EXERCISE INSTRUCTIONS: Lines holding the word "written" are the ones to copy from the data below.

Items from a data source
=== Begin Enclosure ===

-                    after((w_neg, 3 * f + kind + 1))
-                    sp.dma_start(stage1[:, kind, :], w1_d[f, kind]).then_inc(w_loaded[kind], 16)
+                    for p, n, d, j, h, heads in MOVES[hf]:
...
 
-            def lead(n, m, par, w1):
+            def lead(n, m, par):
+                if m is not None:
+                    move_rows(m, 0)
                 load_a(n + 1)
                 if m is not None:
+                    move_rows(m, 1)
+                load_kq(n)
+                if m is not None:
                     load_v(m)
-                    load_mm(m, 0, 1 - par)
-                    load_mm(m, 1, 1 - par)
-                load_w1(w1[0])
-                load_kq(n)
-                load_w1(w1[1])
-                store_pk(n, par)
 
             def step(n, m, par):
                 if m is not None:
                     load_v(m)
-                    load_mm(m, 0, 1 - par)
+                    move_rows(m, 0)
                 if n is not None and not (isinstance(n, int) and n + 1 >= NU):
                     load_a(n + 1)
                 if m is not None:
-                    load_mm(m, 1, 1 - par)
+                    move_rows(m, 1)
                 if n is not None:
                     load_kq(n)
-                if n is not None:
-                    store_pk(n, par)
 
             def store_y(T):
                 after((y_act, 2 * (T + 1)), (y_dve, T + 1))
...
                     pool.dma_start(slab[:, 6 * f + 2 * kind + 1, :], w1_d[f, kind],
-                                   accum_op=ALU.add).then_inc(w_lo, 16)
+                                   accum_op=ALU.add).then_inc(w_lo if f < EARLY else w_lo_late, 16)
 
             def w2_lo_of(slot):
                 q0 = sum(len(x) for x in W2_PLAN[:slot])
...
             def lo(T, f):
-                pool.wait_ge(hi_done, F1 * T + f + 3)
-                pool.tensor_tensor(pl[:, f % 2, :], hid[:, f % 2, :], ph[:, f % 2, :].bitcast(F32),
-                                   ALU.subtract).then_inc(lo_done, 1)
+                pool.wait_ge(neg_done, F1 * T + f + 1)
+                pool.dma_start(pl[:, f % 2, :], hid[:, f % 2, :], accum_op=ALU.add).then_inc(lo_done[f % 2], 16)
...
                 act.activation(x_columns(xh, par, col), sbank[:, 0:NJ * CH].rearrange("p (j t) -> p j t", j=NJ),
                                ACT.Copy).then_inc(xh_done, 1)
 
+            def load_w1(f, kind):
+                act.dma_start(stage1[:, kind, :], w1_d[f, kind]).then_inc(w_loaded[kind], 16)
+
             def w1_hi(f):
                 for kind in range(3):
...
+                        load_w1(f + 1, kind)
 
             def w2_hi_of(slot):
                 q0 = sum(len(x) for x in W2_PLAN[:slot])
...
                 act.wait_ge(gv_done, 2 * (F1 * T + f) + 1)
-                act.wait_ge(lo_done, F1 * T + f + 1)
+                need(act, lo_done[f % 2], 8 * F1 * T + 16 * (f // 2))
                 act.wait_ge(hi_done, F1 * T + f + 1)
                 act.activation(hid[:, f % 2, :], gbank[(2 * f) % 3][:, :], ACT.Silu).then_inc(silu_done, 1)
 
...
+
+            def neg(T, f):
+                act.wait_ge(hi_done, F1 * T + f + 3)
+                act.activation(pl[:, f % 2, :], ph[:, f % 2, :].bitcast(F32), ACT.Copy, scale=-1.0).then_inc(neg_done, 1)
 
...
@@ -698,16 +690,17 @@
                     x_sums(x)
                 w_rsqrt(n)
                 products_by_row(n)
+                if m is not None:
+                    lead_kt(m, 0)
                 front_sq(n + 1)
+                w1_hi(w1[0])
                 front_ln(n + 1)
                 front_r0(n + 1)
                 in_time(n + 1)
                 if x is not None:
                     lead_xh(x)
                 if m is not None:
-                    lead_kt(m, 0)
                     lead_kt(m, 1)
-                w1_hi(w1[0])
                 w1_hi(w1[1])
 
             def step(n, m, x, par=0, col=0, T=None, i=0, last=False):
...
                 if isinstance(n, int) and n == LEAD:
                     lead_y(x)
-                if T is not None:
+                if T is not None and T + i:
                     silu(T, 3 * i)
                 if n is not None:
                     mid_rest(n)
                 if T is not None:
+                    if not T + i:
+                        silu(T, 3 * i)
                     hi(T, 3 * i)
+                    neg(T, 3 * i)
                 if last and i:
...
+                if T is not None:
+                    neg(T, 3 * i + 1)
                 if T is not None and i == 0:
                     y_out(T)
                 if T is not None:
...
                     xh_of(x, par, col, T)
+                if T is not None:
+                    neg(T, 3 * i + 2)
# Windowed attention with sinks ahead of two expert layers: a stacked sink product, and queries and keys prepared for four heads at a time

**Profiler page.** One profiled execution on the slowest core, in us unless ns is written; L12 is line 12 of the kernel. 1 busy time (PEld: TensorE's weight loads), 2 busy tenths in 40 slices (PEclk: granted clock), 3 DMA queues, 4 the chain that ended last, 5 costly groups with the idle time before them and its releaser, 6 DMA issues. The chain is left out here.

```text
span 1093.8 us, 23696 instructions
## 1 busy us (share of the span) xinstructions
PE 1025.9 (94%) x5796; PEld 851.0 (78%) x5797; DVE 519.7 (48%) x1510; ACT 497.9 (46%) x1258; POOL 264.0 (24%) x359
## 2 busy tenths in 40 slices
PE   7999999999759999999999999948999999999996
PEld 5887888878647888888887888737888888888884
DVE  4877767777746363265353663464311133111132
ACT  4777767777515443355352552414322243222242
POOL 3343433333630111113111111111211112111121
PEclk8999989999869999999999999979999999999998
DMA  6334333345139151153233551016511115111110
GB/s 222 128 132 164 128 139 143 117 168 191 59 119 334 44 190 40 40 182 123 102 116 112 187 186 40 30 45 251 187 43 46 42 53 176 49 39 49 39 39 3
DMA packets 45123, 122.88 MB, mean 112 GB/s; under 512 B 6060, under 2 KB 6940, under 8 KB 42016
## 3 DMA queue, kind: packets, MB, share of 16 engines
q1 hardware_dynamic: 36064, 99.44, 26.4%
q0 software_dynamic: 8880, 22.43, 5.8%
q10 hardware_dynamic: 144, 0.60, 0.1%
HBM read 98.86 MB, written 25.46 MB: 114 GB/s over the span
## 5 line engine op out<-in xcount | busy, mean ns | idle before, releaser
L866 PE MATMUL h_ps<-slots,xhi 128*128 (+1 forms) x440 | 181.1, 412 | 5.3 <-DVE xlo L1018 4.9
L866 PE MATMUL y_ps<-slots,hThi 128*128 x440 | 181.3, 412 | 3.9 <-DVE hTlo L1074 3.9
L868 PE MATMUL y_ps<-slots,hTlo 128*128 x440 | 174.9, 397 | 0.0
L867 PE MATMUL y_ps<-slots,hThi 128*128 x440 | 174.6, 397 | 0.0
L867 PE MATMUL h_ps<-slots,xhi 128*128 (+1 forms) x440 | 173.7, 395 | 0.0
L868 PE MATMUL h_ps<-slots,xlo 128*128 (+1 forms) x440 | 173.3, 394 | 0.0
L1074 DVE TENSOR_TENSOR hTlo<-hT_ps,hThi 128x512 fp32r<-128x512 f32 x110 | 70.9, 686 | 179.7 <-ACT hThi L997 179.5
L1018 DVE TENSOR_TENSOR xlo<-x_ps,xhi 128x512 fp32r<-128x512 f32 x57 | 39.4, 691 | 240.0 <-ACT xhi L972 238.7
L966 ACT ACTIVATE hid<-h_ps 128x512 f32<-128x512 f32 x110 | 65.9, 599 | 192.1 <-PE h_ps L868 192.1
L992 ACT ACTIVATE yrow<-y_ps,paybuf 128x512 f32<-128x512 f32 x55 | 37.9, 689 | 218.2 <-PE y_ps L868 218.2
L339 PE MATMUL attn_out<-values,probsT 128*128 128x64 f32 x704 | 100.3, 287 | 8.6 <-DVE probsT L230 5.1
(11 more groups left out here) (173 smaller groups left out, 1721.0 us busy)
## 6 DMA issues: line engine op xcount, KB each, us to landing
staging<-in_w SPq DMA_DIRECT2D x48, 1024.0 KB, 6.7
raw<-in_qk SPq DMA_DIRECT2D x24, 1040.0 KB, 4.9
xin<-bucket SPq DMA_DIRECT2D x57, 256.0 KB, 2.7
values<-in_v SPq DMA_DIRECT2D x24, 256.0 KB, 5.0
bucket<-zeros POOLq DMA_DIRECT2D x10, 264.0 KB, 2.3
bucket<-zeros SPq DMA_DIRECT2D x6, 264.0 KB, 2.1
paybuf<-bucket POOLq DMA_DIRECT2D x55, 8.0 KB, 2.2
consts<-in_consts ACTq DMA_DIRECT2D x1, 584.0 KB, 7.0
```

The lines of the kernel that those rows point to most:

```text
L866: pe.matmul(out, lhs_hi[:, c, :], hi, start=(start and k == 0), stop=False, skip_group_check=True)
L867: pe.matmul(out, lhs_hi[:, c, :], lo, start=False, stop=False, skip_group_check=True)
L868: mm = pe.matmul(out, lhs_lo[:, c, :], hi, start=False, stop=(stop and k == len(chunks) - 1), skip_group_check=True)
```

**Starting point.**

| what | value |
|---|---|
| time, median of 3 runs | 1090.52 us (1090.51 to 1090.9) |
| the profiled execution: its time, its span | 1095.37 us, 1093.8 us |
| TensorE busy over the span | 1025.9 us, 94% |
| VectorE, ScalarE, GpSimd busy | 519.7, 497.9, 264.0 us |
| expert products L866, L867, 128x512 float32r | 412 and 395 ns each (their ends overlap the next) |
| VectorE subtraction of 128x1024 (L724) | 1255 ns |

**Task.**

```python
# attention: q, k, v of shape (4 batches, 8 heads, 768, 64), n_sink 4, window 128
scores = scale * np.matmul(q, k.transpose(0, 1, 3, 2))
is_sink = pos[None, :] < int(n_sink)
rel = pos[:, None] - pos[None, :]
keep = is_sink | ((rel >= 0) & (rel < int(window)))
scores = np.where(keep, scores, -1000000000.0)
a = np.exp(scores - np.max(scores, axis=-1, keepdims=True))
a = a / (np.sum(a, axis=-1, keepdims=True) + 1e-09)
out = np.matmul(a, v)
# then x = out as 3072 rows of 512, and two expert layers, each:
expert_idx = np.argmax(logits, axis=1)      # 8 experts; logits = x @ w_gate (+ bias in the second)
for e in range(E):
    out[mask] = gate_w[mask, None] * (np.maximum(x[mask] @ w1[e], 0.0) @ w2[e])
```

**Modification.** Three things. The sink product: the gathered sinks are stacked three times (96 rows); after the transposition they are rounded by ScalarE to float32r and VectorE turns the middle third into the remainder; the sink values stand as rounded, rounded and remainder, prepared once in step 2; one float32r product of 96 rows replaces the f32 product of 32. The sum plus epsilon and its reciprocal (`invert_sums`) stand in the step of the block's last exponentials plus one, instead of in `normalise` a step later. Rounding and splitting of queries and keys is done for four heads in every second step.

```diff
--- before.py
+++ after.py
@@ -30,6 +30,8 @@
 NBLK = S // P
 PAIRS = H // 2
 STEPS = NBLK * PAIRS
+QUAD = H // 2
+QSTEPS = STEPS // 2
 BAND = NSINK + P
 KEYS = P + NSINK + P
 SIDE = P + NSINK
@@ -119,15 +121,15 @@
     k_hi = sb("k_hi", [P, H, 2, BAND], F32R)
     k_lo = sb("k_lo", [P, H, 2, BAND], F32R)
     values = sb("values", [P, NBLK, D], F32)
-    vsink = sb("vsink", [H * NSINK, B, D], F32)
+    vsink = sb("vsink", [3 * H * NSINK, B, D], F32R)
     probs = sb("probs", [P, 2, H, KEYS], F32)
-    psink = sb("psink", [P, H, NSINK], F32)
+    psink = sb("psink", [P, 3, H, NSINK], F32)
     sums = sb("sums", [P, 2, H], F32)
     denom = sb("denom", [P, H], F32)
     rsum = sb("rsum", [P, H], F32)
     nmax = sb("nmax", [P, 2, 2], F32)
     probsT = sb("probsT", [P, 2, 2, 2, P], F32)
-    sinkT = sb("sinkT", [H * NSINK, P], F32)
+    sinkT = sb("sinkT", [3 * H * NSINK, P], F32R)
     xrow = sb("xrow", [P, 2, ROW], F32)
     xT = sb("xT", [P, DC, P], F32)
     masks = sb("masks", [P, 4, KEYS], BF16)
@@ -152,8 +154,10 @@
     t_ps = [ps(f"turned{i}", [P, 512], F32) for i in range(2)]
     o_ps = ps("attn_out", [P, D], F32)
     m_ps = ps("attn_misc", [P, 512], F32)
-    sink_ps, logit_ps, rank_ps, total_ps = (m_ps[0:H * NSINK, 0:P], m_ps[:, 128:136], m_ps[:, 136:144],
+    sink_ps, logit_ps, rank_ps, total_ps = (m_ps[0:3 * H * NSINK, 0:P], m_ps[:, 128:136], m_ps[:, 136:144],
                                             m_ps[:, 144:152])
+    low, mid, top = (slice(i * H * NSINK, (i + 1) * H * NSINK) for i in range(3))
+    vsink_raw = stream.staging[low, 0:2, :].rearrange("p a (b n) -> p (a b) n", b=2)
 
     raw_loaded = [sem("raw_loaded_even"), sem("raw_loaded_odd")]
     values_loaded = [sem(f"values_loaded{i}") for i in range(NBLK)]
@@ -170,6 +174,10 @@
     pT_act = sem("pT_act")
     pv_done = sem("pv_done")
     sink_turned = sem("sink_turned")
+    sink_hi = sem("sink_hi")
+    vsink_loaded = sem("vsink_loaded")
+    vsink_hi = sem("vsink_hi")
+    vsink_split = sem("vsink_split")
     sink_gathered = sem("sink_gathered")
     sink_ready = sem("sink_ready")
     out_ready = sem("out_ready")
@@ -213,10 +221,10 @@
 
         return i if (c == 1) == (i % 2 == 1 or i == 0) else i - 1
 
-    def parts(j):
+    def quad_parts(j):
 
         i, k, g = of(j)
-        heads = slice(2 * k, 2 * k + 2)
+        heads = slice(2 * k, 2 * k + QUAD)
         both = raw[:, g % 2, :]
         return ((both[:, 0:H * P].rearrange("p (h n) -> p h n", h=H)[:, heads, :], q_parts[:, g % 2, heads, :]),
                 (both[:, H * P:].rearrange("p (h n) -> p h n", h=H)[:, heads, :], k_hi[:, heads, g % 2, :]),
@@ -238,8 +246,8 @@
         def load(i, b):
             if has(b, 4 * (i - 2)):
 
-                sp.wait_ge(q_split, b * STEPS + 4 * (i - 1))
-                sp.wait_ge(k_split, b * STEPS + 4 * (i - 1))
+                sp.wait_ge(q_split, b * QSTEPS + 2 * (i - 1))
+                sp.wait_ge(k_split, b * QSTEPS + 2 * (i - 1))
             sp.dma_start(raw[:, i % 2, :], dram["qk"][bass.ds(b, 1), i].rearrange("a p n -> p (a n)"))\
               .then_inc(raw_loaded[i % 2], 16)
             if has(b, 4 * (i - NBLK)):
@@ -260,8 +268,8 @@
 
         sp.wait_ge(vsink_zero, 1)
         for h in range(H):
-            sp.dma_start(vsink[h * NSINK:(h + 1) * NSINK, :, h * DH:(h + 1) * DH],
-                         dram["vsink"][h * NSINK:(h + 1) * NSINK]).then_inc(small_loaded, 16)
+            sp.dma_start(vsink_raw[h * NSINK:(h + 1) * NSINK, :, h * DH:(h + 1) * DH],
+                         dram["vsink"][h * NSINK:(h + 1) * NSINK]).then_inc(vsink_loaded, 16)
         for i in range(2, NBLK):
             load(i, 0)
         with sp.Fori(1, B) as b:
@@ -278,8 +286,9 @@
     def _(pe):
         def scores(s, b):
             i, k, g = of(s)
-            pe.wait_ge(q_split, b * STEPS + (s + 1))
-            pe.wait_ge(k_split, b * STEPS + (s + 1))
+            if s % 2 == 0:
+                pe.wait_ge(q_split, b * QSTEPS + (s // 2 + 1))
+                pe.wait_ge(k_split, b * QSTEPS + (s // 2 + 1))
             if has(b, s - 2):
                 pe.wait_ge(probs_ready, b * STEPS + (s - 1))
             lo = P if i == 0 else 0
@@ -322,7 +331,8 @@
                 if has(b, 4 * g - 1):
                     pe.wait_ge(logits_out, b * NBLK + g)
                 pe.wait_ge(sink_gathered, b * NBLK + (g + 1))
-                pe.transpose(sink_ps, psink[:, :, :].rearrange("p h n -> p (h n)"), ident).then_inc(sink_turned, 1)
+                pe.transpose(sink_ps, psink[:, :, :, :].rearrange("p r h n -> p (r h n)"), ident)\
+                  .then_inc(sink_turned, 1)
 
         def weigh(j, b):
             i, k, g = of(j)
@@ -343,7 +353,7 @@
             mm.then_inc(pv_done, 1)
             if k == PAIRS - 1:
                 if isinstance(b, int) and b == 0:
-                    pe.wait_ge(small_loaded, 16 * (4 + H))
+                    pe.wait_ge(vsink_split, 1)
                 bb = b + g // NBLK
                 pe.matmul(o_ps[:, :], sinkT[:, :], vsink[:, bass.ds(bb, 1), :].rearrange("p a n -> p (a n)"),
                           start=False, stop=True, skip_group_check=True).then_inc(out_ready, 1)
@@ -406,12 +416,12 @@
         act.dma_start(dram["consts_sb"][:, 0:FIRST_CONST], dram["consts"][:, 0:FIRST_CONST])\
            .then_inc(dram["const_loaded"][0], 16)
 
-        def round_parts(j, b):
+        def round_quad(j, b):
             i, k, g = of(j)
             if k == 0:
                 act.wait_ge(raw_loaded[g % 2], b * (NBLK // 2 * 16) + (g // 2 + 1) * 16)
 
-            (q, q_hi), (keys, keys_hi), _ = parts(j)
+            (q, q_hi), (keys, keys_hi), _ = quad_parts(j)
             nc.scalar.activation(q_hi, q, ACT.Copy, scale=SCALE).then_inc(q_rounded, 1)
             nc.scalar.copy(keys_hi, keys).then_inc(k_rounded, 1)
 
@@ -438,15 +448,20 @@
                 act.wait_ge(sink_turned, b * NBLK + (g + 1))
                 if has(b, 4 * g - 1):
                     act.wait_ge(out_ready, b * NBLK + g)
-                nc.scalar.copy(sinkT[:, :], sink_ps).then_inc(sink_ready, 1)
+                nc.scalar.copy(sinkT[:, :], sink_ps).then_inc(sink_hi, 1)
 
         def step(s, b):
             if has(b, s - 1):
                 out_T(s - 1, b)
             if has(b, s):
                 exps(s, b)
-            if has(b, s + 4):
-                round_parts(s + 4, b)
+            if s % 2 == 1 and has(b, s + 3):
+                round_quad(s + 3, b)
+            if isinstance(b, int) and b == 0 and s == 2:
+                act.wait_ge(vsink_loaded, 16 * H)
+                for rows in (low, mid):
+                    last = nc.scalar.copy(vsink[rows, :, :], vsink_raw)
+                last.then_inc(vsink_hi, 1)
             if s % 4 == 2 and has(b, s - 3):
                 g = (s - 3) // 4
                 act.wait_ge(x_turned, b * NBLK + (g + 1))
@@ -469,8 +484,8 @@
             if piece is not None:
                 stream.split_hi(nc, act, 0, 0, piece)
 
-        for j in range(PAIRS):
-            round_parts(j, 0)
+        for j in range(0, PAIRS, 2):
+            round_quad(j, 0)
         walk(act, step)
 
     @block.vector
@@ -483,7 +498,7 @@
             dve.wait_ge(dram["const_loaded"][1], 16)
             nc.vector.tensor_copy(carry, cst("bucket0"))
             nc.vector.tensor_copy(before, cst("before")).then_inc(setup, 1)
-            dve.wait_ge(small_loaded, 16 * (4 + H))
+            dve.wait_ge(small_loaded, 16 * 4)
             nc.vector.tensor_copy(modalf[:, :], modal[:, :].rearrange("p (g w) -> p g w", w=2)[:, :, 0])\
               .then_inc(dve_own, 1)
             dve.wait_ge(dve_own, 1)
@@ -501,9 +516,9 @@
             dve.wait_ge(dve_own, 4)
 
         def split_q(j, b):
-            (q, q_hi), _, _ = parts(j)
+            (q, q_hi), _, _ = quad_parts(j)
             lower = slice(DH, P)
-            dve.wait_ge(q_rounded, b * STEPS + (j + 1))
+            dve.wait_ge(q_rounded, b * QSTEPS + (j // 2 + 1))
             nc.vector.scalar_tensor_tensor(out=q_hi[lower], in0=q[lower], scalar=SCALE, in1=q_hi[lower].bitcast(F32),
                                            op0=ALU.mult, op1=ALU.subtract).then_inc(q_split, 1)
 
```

=== End Enclosure ===

RESULT FOR THIS TASK:
**Profiler page.** One profiled execution on the slowest core, in us unless ns is written; L12 is line 12 of the kernel. 1 busy time (PEld: TensorE's weight loads), 2 busy tenths in 40 slices (PEclk: granted clock), 3 DMA queues, 4 the chain that ended last, 5 costly groups with the idle time before them and its releaser, 6 DMA issues. The chain is left out here.
HBM read 98.86 MB, written 25.46 MB: 114 GB/s over the span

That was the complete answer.